PZ-11 · Mini-Game — Cat Parade

Learning Goals

3 min

By the end of this lesson you can:

Build a list of ten cat Actors, each with a random starting x position and speed.
Move all cats left-to-right and wrap them using a single update(dt) loop.
Extend the game by adding a new mechanic (vertical bobbing or a score counter).

Warm-Up · Random Speeds

5 min

In Level 1 you used random.randint to pick a number. What does this print?

import random

speeds = []
for i in range(3):
    speeds.append(random.randint(80, 200))
print(speeds)

Show the answer

A list of three random integers between 80 and 200, for example [134, 97, 188]. You will get different numbers every run — that is the point.
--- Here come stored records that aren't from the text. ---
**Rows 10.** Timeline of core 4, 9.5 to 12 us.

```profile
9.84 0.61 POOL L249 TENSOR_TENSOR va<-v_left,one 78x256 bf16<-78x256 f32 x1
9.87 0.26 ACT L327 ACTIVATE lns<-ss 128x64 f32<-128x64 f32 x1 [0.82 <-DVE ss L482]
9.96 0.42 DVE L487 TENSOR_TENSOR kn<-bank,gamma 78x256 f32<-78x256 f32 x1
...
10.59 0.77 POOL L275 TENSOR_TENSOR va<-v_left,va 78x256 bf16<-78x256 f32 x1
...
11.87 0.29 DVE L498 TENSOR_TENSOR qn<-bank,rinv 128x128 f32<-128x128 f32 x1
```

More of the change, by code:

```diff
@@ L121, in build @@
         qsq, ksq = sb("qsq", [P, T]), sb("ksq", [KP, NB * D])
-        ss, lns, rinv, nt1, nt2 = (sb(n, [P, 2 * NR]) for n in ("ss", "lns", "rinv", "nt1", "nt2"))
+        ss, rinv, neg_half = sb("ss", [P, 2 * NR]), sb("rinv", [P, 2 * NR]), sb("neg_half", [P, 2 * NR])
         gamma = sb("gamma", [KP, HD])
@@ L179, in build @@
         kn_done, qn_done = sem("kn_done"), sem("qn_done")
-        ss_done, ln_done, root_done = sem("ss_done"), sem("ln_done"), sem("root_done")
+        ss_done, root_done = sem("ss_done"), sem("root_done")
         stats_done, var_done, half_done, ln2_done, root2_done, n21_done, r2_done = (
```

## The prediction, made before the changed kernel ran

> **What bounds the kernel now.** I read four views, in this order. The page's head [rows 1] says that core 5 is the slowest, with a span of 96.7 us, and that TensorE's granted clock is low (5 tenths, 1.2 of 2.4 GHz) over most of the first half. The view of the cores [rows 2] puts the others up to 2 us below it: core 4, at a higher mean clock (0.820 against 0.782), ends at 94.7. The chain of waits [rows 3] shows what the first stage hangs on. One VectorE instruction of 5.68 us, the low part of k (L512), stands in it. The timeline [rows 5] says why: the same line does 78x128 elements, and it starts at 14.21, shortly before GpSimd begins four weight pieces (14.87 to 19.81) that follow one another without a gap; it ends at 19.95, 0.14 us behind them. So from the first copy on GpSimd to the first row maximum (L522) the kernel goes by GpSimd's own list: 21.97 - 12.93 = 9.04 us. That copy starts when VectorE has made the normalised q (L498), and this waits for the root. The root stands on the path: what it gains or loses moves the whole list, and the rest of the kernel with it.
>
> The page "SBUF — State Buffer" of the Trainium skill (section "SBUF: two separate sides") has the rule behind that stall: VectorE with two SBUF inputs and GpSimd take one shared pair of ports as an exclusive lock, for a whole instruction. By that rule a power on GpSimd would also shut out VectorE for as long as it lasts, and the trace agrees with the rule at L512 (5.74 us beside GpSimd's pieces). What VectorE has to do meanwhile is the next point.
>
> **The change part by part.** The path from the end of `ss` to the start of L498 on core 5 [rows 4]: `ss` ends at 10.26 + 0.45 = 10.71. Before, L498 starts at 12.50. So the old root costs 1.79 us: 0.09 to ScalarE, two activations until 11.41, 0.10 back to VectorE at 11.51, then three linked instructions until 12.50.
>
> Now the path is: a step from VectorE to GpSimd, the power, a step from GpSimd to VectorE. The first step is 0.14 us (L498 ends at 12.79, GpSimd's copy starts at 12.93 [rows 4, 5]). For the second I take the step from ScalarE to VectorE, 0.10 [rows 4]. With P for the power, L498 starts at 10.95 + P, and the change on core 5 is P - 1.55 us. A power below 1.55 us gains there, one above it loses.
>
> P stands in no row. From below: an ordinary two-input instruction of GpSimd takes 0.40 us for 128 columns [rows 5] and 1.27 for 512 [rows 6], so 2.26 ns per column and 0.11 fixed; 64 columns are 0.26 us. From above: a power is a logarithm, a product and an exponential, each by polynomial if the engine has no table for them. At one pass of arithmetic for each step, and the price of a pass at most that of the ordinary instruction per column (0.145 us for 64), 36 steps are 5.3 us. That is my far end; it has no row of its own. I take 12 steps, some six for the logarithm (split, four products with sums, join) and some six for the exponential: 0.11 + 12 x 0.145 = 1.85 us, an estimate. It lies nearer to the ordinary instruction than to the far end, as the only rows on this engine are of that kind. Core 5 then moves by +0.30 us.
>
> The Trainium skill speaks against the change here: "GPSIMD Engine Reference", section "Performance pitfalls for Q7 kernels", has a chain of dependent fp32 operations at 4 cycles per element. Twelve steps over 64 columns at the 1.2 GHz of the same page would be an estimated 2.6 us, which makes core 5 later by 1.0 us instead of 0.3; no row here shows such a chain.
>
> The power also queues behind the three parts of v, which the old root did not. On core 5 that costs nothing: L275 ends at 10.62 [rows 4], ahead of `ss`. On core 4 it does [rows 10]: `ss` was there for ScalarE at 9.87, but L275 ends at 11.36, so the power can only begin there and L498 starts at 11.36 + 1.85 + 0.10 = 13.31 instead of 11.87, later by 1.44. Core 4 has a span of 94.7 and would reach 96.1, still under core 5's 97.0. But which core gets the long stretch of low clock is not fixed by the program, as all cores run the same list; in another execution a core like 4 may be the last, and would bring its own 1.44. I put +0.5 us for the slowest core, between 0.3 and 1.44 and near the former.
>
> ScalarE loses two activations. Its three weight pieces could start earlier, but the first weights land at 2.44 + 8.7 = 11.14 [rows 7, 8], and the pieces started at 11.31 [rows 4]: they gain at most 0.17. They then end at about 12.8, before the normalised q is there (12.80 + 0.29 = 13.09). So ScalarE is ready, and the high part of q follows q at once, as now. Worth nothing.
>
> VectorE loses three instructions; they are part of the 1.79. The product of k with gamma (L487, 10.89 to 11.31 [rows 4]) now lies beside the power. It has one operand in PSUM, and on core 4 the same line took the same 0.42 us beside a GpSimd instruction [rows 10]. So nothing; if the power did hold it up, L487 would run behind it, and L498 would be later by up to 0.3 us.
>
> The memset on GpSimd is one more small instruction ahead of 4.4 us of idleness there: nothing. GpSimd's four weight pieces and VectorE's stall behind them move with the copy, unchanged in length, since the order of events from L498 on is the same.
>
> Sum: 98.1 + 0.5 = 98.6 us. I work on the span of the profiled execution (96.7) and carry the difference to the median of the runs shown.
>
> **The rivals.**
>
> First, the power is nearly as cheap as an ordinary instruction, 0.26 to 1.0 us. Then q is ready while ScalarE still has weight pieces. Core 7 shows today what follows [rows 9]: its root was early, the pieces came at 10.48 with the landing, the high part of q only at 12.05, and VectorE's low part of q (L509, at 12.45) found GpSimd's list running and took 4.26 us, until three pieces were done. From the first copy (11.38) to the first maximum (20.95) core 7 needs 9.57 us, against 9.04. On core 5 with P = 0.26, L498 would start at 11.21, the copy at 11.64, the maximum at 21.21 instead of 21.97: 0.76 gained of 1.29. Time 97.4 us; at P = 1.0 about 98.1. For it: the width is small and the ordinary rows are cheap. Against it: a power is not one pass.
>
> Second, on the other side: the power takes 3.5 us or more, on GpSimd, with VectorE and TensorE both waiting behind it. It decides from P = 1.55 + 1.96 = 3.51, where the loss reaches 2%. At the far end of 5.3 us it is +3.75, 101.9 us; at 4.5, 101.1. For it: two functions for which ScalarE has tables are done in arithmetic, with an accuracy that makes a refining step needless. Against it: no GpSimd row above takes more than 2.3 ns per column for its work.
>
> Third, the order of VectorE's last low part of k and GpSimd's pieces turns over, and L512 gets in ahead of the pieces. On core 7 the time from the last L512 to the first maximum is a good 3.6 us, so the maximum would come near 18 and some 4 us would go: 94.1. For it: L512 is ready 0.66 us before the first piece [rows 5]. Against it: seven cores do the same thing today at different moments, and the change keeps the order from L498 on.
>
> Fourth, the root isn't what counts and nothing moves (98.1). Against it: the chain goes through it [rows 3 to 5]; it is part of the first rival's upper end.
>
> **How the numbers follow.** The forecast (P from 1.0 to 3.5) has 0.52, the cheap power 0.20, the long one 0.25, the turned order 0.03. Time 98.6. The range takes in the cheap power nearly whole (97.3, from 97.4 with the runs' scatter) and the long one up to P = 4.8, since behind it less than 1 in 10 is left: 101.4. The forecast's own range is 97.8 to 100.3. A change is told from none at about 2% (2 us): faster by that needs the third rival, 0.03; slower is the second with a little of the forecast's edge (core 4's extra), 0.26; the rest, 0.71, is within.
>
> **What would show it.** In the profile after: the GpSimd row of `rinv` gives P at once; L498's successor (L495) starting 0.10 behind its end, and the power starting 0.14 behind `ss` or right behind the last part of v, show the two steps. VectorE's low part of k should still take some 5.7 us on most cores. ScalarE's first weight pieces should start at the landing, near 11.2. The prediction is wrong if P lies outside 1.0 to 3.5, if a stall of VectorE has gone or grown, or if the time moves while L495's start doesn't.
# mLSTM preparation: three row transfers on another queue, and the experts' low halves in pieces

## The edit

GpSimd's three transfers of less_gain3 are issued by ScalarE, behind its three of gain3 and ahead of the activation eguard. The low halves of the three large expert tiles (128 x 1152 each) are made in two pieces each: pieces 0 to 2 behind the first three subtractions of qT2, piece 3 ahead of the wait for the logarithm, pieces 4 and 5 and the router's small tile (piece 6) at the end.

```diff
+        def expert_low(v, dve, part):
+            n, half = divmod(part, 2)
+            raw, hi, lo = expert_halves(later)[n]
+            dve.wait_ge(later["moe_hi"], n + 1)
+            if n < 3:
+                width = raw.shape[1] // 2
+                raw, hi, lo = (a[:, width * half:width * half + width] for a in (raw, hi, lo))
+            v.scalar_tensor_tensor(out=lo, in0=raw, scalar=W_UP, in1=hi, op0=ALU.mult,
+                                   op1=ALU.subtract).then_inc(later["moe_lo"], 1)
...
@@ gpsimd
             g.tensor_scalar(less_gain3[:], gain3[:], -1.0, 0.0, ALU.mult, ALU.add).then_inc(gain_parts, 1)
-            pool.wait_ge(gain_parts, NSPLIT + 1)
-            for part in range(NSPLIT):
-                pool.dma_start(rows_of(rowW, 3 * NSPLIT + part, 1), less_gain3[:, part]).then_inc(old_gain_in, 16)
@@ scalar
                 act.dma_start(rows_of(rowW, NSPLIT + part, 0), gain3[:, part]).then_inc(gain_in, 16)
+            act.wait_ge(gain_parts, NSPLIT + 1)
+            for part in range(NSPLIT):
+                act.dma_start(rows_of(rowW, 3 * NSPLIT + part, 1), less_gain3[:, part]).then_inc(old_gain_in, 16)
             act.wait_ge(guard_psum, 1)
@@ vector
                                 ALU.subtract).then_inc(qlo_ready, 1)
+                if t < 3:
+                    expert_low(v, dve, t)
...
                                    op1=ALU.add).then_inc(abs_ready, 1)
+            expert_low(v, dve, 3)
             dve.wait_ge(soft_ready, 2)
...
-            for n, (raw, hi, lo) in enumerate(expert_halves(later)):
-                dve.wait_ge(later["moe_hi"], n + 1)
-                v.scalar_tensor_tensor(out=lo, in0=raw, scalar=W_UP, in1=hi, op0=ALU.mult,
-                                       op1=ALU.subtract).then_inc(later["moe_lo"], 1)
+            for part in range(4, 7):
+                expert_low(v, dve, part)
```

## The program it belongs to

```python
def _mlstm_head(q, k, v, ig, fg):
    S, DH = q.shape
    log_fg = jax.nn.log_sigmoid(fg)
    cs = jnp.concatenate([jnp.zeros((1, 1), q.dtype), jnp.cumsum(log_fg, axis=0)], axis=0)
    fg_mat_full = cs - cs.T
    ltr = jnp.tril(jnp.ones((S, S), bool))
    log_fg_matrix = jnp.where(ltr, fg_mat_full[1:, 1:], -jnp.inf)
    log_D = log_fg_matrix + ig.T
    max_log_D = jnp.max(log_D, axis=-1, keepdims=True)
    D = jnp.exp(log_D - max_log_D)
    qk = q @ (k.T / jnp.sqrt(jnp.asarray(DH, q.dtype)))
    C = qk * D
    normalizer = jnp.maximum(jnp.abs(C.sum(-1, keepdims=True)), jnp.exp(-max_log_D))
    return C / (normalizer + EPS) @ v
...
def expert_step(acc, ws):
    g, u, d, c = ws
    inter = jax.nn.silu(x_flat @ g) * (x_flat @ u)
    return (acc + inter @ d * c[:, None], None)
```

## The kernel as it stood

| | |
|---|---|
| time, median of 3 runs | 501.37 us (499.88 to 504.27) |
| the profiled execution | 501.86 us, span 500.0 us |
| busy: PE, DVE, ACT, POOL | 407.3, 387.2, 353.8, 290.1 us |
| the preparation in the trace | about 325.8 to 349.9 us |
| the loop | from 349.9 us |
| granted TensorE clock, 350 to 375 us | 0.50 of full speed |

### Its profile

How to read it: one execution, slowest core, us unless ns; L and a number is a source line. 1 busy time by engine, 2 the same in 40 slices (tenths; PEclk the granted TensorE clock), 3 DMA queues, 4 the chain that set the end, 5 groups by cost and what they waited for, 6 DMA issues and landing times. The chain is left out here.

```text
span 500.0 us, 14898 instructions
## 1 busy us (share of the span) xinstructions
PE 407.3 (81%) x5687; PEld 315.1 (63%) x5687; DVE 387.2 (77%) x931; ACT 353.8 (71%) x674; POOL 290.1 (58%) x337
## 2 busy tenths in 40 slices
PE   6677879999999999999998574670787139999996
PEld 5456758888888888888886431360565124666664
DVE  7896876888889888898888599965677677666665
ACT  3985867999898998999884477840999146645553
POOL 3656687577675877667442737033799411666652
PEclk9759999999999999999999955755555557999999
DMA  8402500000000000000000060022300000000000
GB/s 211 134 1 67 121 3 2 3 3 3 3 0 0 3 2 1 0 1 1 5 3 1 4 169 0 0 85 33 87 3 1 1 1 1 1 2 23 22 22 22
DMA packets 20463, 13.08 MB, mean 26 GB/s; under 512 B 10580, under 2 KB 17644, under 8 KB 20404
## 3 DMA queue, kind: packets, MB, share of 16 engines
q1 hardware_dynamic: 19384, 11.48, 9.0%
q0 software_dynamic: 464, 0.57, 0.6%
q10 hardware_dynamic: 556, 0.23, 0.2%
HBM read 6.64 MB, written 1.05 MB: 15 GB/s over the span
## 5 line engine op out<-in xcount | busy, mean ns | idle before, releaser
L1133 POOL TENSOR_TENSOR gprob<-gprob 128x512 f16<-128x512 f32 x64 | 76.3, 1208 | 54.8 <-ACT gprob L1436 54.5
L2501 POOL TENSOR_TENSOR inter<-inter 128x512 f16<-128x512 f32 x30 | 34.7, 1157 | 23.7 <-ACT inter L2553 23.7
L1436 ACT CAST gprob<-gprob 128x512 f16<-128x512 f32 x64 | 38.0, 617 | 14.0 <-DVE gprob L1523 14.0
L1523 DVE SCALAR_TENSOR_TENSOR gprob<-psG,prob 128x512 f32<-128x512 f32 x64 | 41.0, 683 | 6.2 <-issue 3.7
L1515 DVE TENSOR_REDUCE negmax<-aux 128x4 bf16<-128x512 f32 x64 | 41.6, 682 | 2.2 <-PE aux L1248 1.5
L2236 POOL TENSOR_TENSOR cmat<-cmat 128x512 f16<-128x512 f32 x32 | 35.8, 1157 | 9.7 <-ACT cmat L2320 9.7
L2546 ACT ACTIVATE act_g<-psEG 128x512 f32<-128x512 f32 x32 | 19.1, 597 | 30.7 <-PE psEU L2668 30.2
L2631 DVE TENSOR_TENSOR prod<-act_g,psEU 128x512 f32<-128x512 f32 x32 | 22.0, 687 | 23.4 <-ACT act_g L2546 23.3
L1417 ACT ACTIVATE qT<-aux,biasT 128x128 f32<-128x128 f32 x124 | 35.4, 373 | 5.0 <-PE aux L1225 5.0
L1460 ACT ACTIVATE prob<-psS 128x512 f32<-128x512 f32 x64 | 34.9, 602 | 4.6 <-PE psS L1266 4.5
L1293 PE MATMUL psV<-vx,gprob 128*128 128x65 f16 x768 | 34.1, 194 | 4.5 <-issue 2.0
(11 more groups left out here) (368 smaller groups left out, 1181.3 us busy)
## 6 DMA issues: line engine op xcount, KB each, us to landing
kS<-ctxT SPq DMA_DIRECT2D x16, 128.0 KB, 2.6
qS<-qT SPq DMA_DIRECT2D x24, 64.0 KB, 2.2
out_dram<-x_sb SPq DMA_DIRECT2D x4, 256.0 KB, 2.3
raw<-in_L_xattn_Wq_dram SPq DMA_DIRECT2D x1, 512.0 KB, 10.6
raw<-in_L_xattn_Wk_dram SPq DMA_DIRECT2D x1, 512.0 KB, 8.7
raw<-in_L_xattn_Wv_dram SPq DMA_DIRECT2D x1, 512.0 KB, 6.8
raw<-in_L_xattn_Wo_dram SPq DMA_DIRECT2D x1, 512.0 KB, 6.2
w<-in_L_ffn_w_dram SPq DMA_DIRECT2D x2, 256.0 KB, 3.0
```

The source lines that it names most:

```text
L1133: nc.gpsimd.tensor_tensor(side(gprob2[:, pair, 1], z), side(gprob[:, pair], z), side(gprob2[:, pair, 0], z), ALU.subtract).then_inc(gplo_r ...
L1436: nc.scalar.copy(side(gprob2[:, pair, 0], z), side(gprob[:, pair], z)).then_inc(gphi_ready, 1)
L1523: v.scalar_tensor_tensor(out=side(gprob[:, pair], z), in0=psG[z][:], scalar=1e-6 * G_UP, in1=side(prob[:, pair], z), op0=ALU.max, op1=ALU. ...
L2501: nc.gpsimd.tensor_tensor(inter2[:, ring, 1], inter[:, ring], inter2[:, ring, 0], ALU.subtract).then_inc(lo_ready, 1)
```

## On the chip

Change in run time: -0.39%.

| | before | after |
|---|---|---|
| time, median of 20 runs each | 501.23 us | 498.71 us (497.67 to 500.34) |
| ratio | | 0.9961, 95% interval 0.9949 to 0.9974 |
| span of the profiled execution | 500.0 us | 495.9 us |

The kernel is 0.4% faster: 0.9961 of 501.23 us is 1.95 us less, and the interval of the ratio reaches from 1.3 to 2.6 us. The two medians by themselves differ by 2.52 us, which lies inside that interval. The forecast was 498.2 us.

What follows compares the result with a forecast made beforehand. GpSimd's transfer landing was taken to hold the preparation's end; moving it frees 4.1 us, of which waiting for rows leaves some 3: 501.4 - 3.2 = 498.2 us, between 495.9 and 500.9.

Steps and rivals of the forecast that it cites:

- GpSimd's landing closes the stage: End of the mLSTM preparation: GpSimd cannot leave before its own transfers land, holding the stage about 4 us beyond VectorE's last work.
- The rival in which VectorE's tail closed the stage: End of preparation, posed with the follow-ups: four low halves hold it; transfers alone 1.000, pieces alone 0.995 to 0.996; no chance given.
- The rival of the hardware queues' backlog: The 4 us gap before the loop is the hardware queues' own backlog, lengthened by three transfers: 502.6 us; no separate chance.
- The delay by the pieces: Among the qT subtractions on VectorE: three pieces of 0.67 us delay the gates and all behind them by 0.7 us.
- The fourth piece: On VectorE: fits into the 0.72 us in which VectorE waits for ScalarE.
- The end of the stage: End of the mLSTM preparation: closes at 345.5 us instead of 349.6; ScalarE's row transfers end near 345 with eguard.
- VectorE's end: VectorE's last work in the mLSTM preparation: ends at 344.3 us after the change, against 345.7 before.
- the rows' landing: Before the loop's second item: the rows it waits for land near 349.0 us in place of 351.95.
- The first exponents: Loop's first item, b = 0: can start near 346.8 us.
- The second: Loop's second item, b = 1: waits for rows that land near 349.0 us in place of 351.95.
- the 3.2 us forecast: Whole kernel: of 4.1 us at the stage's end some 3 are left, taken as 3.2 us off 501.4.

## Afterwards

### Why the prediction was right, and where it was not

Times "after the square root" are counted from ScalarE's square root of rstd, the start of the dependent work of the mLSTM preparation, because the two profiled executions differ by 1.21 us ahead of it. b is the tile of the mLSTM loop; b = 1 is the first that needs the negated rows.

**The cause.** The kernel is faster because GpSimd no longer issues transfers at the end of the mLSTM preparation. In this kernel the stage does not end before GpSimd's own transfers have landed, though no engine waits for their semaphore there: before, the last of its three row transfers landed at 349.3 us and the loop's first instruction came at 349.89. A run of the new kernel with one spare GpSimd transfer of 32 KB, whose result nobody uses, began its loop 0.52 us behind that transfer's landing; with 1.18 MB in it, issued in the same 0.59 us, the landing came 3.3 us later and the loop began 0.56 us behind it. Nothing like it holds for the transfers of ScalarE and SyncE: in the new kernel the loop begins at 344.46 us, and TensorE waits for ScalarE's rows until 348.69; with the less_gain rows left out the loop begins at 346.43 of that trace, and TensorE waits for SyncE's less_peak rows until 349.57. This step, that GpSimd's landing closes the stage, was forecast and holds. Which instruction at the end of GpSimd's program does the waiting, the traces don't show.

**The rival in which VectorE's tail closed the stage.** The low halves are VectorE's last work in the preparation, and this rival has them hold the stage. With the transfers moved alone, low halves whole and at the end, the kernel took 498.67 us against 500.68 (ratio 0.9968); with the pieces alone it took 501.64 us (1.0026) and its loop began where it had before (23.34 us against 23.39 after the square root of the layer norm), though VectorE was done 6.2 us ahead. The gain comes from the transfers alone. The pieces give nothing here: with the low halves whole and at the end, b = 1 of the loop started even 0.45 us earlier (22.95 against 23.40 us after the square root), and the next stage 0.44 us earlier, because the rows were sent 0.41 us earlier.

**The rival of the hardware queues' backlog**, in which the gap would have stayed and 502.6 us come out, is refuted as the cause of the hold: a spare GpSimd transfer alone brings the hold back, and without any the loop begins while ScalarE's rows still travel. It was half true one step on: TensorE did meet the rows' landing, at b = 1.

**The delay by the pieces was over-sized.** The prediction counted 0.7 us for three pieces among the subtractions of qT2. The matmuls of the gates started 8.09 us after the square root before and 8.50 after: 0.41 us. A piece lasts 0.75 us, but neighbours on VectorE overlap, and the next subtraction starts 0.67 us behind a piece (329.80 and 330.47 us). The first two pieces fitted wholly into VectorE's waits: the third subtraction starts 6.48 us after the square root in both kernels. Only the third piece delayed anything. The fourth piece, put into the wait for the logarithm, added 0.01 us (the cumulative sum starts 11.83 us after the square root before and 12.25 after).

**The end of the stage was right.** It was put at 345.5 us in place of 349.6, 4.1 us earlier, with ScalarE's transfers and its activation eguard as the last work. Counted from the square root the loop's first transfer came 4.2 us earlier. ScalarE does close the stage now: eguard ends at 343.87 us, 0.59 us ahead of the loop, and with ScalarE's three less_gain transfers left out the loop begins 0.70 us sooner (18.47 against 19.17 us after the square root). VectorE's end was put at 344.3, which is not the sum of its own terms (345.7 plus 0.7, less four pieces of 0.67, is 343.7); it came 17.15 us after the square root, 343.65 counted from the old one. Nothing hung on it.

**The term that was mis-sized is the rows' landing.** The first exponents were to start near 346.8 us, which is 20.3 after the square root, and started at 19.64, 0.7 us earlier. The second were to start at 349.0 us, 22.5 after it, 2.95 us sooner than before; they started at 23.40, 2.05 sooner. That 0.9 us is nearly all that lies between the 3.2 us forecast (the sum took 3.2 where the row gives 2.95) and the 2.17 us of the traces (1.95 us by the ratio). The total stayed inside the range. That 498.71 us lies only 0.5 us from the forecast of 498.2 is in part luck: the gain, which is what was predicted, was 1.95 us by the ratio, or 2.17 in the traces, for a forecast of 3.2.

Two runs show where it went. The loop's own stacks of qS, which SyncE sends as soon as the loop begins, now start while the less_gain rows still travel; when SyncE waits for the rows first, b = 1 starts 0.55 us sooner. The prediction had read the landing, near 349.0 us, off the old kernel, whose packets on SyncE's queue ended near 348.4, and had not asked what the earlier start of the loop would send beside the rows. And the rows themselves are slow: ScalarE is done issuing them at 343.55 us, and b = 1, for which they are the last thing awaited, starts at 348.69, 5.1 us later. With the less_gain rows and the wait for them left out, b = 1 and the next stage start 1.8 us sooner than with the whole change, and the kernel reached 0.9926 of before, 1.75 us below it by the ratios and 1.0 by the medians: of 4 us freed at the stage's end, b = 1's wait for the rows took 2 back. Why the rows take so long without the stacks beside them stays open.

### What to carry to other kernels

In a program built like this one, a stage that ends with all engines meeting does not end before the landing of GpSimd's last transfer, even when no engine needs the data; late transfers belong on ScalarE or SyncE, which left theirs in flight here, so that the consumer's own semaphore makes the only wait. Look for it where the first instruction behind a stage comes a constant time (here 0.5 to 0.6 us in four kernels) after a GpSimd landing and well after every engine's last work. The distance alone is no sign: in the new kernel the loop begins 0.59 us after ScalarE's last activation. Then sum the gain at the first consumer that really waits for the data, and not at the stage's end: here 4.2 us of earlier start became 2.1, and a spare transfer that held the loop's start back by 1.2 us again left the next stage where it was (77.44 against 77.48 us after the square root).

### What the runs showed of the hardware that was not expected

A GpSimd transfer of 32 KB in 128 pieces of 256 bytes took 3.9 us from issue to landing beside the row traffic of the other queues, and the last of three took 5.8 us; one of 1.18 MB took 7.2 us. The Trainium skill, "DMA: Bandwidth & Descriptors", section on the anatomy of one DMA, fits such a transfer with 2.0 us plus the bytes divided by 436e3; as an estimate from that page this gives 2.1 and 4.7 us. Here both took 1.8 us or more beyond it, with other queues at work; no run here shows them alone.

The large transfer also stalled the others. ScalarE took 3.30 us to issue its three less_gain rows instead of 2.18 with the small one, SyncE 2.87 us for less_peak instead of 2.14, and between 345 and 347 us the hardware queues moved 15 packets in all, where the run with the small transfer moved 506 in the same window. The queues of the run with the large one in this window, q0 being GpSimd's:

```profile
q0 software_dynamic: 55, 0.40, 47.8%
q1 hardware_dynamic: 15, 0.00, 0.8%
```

New Concept · Storing Per-Actor Data

12 min

Each cat needs its own speed. An Actor object lets you attach any custom attribute you like — just assign it:

cat = Actor("alien")
cat.speed = random.randint(80, 250)  # custom attribute

Now cat.speed is stored on that specific Actor and nowhere else. In the update loop you use c.speed to move each cat by its own value:

def update(dt):
    for c in cats:
        c.x += c.speed * dt
        if c.x > WIDTH:
            c.x = 0

No second list needed — the data lives on the Actor itself.

Scatter the starting positions

If all cats start at x = 0 they form a clump. Scatter them with a random starting x:

cat.x = random.randint(0, WIDTH)
cat.y = random.randint(50, HEIGHT - 50)

Why it matters

Attaching custom data to an Actor is a lightweight alternative to a full Python class. For simple games this is all you need. When games grow more complex (Pygame module), we promote these attributes into a proper class.

Worked Example · Cat Parade

12 min

Building the full game

Save this as cat_parade.py. We use "alien" as a stand-in — rename the file to cat.png in your images/ folder to use a real cat sprite.

# cat_parade.py — ten cats, random speeds

import pgzrun
import random

WIDTH = 600
HEIGHT = 400
TITLE = "Cat Parade"

cats = []
for i in range(10):
    c = Actor("alien")
    c.x = random.randint(0, WIDTH)
    c.y = random.randint(50, HEIGHT - 50)
    c.speed = random.randint(60, 220)
    cats.append(c)

def draw():
    screen.fill("lemonchiffon")
    for c in cats:
        c.draw()
    screen.draw.text(
        f"{len(cats)} cats",
        topleft=(10, 10),
        fontsize=24,
        color="black",
    )

def update(dt):
    for c in cats:
        c.x += c.speed * dt
        if c.x > WIDTH:
            c.x = 0

pgzrun.go()

What you will see

Ten cats scattered at different heights, each walking at its own speed.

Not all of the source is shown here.